• [What to do]: What is the count of lines in the records that include "message"? Reply with that number alone.

• [Data listing]:
=======
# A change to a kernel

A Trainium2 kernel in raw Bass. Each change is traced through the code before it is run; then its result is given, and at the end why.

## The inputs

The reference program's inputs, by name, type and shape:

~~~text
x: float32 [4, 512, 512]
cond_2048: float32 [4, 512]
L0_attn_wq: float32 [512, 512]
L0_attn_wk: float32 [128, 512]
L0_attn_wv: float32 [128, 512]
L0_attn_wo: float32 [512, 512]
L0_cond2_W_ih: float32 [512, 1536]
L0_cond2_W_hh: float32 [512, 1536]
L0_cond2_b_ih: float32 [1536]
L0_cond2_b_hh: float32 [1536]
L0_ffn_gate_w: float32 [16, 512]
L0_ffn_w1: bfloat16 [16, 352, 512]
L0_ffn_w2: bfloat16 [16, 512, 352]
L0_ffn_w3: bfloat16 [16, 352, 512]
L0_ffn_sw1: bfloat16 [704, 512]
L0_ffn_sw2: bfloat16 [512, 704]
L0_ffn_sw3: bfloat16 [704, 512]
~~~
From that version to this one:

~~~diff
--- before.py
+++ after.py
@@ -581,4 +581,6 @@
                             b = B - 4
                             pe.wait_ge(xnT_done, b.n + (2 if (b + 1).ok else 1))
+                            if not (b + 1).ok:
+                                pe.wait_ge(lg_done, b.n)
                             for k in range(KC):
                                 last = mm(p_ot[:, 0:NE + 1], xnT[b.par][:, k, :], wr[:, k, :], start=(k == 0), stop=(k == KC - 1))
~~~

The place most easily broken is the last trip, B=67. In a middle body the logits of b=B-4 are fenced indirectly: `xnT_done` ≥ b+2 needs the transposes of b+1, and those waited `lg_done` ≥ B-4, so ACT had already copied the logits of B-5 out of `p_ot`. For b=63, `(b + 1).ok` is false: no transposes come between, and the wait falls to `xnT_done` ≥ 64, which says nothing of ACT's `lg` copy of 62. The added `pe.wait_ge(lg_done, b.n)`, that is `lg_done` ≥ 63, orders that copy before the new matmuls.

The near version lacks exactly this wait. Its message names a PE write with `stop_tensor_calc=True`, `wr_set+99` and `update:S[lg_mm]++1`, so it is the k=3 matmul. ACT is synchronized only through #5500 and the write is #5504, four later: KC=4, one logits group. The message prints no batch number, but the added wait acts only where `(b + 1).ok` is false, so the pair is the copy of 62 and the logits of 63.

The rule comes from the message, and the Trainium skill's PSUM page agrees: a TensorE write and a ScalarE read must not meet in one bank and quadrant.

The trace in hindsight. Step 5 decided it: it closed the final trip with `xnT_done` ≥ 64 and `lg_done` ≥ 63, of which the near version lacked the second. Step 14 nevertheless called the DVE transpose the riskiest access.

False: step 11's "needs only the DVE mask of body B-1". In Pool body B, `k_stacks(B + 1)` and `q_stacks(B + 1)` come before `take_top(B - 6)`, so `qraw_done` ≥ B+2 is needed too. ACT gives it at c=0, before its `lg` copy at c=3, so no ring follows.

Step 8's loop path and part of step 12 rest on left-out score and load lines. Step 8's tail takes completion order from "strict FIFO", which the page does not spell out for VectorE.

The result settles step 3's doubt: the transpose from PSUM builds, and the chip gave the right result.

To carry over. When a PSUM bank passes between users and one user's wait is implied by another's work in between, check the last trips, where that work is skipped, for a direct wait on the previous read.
=======
• [Exercise solution]: 2